Her most recent choreography’s, “Fanfare” and “Suedehead”, were presented February 2009 at The Kitchen in NYC, with “Fanfare” in collaboration with artist Burt Barr. In NYC, other works have been presented at Dance Theater Workshop, and La Mama. Additionally, work has been commissioned by Rex Levitates in Dublin, Ireland at the Irish Museum of Modern Art and for the Dublin Dance Festival. Her work has also been commissioned for Bates College in Maine and throughout Estonia, Russia and Japan.
As a teacher, she has taught master classes, technique, improvisation, and workshops throughout the United States, Europe, Australia, and Asia. Her gift as a teacher has been to translate movement into a format accessible to all bodies and all disciplines. Currently, she is teaching at Barnard College in New York.

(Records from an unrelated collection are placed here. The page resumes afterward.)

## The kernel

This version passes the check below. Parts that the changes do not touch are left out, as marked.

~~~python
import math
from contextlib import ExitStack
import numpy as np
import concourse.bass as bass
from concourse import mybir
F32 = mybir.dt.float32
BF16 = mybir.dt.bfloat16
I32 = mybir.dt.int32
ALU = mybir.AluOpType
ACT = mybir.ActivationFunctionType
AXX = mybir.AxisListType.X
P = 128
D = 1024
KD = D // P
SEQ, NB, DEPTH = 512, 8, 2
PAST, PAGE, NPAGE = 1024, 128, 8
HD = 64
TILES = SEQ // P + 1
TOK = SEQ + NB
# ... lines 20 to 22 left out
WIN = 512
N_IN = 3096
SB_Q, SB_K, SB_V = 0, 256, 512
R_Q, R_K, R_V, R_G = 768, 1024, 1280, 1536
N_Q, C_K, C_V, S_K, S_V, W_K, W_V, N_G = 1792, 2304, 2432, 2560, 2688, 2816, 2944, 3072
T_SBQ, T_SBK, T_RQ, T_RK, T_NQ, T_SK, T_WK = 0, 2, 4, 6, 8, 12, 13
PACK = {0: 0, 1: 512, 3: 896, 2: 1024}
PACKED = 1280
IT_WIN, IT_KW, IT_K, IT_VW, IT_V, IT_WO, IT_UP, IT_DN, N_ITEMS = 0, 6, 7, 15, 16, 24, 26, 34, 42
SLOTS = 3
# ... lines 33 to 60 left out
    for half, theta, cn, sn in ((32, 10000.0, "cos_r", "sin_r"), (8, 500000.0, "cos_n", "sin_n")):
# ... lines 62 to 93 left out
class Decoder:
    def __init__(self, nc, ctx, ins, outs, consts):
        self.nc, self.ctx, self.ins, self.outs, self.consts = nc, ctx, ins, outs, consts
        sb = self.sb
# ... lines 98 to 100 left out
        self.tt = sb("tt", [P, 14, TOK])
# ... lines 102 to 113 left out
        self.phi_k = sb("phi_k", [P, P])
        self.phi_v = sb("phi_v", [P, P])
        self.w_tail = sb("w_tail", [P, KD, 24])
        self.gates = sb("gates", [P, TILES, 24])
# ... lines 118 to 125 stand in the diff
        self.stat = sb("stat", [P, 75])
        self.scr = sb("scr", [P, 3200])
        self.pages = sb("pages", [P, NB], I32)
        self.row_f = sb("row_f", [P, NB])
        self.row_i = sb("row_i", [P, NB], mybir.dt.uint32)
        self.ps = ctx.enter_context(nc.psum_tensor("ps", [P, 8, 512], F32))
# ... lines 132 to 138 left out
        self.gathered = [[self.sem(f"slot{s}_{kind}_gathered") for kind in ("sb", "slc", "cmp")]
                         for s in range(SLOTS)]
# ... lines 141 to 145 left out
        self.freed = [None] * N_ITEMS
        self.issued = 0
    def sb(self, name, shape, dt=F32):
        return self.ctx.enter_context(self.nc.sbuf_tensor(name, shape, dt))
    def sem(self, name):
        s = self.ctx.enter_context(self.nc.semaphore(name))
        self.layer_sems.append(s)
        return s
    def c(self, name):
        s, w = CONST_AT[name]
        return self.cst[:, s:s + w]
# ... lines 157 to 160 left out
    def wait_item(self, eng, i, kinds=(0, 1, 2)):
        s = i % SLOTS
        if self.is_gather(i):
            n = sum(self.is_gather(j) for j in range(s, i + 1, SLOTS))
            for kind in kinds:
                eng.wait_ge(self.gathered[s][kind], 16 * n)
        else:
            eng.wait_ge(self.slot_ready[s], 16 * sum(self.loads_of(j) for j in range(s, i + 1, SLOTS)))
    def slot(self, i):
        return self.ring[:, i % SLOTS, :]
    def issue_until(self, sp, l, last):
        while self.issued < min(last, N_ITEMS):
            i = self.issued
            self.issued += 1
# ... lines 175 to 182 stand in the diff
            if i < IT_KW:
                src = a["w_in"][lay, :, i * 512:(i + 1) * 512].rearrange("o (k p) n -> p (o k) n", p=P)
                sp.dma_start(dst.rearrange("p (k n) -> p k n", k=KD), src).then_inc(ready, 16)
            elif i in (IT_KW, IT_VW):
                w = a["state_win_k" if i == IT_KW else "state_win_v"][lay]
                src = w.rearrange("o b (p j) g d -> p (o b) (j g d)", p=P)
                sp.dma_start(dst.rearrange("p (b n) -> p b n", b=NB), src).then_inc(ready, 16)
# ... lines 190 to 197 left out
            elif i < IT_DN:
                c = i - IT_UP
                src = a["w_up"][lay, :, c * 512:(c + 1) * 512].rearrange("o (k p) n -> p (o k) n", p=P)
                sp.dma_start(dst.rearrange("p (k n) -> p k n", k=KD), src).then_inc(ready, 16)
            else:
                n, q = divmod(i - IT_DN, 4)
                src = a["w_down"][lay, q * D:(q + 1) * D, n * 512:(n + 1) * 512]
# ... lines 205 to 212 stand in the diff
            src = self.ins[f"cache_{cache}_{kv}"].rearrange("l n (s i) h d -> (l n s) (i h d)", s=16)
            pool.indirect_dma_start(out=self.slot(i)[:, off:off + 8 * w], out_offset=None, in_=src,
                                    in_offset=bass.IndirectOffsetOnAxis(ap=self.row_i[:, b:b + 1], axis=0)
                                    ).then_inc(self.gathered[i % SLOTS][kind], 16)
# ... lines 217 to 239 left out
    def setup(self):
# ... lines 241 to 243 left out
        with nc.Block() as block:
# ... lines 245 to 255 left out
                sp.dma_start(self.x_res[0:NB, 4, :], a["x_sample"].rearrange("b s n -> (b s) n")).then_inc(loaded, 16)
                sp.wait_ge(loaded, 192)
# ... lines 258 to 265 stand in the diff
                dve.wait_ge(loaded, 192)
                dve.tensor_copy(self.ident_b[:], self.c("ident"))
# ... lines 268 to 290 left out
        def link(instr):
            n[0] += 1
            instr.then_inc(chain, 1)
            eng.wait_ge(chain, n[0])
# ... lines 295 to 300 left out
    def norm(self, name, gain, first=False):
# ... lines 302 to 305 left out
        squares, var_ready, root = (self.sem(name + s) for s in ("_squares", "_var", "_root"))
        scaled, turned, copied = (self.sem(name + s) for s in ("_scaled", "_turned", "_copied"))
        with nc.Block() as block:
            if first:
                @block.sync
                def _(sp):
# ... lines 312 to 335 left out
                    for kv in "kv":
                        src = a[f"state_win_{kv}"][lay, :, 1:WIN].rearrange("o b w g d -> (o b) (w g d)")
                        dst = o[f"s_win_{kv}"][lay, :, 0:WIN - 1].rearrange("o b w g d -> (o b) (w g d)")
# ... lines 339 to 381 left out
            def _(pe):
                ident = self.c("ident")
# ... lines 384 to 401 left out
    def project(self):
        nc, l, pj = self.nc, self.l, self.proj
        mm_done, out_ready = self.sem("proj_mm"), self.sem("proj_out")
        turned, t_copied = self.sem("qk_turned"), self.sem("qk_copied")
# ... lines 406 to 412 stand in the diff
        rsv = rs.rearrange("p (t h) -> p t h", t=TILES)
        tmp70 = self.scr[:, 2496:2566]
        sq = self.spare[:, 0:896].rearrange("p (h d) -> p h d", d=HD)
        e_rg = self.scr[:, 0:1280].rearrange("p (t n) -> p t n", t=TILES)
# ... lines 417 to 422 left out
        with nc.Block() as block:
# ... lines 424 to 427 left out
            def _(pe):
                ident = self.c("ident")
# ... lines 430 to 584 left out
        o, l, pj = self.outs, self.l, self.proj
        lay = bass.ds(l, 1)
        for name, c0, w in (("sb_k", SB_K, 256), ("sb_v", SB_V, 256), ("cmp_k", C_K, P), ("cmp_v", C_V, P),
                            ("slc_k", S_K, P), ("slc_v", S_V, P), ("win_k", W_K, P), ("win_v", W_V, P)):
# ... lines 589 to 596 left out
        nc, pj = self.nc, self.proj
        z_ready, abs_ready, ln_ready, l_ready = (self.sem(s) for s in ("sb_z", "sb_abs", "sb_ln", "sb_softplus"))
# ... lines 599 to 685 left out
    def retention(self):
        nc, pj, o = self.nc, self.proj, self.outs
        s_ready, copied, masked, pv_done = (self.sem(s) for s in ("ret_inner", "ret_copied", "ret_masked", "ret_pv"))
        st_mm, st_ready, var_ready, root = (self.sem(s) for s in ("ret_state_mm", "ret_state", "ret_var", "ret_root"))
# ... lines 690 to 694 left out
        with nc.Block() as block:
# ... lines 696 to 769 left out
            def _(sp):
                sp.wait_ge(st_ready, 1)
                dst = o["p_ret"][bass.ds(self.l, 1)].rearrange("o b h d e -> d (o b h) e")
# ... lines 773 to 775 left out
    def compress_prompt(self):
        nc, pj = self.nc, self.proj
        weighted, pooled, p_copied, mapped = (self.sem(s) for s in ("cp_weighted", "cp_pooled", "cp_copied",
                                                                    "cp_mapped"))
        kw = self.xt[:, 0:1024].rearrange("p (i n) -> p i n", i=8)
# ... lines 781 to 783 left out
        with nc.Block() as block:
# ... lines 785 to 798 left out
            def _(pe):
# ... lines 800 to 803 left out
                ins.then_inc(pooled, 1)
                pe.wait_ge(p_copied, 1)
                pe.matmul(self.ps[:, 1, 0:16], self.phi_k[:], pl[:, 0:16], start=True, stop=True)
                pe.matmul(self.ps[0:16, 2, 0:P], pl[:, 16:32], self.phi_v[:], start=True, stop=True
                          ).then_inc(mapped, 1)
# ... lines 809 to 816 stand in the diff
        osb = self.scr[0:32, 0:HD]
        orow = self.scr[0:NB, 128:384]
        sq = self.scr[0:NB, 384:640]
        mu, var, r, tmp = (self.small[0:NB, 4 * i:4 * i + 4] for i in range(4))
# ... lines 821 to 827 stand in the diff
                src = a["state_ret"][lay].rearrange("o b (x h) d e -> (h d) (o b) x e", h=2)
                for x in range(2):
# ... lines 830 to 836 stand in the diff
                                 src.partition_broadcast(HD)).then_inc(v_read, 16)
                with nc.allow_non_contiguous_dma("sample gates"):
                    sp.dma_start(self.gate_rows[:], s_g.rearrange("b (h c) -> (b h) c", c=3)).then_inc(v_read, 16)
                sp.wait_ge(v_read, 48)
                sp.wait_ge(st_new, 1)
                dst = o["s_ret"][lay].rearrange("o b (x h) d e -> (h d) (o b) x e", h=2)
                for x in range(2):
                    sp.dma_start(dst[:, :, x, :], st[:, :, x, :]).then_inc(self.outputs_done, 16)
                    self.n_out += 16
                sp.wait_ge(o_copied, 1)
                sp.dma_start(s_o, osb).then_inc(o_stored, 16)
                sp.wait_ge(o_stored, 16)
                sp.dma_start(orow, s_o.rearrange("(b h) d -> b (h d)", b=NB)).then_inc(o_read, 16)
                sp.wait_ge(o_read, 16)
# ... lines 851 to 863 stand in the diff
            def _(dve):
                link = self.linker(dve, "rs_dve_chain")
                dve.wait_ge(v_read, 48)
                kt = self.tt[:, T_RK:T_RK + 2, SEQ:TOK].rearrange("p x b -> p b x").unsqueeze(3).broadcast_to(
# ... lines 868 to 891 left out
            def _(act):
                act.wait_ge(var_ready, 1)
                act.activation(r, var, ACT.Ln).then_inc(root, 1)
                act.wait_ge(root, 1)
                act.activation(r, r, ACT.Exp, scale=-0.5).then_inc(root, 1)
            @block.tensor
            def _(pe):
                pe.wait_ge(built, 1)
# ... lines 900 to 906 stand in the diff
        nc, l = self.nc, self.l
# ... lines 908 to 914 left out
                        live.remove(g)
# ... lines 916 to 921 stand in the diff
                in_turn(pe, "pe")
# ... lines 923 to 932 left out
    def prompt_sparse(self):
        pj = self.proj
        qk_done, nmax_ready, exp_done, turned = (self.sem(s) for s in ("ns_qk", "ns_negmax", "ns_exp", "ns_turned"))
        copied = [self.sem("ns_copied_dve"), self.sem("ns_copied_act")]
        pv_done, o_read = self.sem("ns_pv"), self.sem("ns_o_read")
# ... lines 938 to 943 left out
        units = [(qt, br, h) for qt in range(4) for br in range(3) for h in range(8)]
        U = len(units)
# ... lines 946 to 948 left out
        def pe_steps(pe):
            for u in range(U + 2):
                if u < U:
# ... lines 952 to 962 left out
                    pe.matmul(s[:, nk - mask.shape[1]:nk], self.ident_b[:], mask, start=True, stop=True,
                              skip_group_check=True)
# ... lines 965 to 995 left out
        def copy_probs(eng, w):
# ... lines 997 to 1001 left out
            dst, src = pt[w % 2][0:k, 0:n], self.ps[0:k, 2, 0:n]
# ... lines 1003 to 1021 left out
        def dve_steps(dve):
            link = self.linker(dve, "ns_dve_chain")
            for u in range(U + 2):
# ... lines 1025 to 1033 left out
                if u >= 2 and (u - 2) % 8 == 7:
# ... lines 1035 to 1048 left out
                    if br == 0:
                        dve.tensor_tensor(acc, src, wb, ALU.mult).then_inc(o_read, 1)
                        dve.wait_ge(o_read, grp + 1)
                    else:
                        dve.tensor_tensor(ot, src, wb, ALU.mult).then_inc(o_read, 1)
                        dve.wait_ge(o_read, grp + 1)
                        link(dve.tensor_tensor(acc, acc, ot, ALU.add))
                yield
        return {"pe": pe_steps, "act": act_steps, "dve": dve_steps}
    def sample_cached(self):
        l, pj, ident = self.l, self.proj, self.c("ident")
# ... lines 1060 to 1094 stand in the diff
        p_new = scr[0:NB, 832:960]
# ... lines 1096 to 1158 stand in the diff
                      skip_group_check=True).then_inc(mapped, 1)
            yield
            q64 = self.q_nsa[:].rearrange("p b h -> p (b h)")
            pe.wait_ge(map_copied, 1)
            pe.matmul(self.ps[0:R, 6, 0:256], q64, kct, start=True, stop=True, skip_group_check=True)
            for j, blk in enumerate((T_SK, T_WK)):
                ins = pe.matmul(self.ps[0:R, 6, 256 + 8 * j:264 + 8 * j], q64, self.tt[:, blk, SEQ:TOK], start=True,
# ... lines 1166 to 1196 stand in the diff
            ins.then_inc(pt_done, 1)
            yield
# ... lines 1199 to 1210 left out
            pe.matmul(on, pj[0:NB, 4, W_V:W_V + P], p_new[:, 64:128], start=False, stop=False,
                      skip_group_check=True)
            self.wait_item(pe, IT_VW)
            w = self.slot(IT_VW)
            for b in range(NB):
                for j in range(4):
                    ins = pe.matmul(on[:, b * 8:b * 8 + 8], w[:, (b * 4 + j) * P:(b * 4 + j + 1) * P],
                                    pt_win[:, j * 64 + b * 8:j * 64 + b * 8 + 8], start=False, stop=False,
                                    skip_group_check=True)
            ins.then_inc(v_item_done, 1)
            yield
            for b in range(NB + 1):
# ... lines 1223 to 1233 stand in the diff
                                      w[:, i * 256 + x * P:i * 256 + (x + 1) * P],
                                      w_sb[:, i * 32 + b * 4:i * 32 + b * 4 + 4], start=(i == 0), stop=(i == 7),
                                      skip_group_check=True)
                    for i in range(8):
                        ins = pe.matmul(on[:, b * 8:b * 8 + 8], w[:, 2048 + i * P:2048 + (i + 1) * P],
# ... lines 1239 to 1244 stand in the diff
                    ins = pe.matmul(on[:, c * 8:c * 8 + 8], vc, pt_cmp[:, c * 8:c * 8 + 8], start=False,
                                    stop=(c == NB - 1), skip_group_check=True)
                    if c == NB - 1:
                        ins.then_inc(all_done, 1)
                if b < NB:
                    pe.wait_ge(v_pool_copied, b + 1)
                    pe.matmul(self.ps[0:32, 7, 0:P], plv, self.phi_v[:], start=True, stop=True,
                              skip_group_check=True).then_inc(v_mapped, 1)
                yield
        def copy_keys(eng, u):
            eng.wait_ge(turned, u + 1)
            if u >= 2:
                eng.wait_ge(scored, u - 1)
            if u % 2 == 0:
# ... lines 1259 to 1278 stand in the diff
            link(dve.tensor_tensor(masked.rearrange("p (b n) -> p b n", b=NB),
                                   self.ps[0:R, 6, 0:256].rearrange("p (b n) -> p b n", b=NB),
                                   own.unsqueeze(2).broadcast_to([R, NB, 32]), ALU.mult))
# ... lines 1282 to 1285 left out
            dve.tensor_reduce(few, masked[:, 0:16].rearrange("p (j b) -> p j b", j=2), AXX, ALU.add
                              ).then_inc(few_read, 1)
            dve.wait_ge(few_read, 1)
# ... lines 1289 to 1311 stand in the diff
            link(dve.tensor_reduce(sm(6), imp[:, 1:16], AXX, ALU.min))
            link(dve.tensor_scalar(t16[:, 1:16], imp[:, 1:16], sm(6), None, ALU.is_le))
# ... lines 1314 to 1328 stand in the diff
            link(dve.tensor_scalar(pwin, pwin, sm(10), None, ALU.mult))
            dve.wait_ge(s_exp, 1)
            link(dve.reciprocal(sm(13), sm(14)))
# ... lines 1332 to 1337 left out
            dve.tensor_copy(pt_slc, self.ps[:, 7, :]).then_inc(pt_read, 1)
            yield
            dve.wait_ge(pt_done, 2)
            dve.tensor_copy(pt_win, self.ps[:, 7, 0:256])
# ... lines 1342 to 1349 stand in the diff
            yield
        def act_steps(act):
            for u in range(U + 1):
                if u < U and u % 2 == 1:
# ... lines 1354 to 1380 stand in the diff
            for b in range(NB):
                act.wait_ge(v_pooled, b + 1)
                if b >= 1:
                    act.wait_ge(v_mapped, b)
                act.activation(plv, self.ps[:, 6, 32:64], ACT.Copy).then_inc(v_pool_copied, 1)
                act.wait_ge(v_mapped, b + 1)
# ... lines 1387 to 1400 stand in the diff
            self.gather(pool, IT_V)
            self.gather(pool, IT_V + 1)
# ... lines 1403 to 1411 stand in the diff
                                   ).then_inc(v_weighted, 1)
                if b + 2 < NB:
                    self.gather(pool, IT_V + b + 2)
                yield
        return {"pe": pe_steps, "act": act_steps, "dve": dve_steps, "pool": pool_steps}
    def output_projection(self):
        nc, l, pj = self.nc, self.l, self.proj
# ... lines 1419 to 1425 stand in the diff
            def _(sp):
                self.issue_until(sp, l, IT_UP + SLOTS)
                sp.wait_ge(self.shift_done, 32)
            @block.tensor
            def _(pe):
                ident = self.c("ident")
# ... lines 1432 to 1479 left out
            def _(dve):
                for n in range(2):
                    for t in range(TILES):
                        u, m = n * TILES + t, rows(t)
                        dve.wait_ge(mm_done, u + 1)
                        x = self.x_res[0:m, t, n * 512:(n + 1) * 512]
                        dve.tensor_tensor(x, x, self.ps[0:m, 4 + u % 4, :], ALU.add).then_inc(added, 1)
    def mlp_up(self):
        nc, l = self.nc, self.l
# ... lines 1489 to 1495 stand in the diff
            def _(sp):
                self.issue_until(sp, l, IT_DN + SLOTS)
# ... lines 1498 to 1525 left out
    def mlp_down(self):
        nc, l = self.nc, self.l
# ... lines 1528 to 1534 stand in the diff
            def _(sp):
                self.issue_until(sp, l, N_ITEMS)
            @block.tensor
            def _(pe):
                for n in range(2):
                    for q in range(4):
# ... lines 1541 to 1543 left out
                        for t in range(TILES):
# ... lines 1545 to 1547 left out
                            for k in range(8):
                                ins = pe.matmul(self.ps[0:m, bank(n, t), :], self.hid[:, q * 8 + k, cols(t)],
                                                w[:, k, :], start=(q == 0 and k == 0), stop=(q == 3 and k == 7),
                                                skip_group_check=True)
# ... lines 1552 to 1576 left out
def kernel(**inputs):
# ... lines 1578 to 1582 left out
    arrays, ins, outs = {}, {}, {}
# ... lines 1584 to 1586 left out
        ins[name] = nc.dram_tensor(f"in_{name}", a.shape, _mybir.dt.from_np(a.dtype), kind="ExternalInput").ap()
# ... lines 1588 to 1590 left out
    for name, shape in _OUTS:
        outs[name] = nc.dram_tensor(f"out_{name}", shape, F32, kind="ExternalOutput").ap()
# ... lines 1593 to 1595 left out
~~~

Jodi Melnick, set her modern piece “Three Square Pigeon” on eight talented WOU dance majors. This dance features intersecting duets, trios and quartets that culminate in a melee for the entire ensemble. An articulate, intimate setting gains momentum and tumbles into a
dense, wildly physical dance laced with subtle, gestural, quiet moments all along the way.
Several students have choreographed their own work for the dance concert. The first is by Andee Martin, San Dimas, Cal., and is titled “Saturday Morning Bath Time Feud.” This is the riveting tale of the epic conflict that spans from the Jurassic period to the Era of Swashbucklers. The imagination will be delighted as the audience will hop into the mind of a child, splashing through the misadventures of favorite tub toys.
Chelsea Bowman, North Bend, choreographed "That which connects..." This is a piece of body, mind or soul that connects to one of many halves in life that one sometimes feels disconnected from. “We Are From” was choreographed by Erin Mackall, Beaverton. This piece is described as: “We are individuals, yet we come from the same place. This place we live...it causes angst, it causes distress, it causes fear...but if we come together as a group, as a unit, we can overcome the obstacles of where we are from.”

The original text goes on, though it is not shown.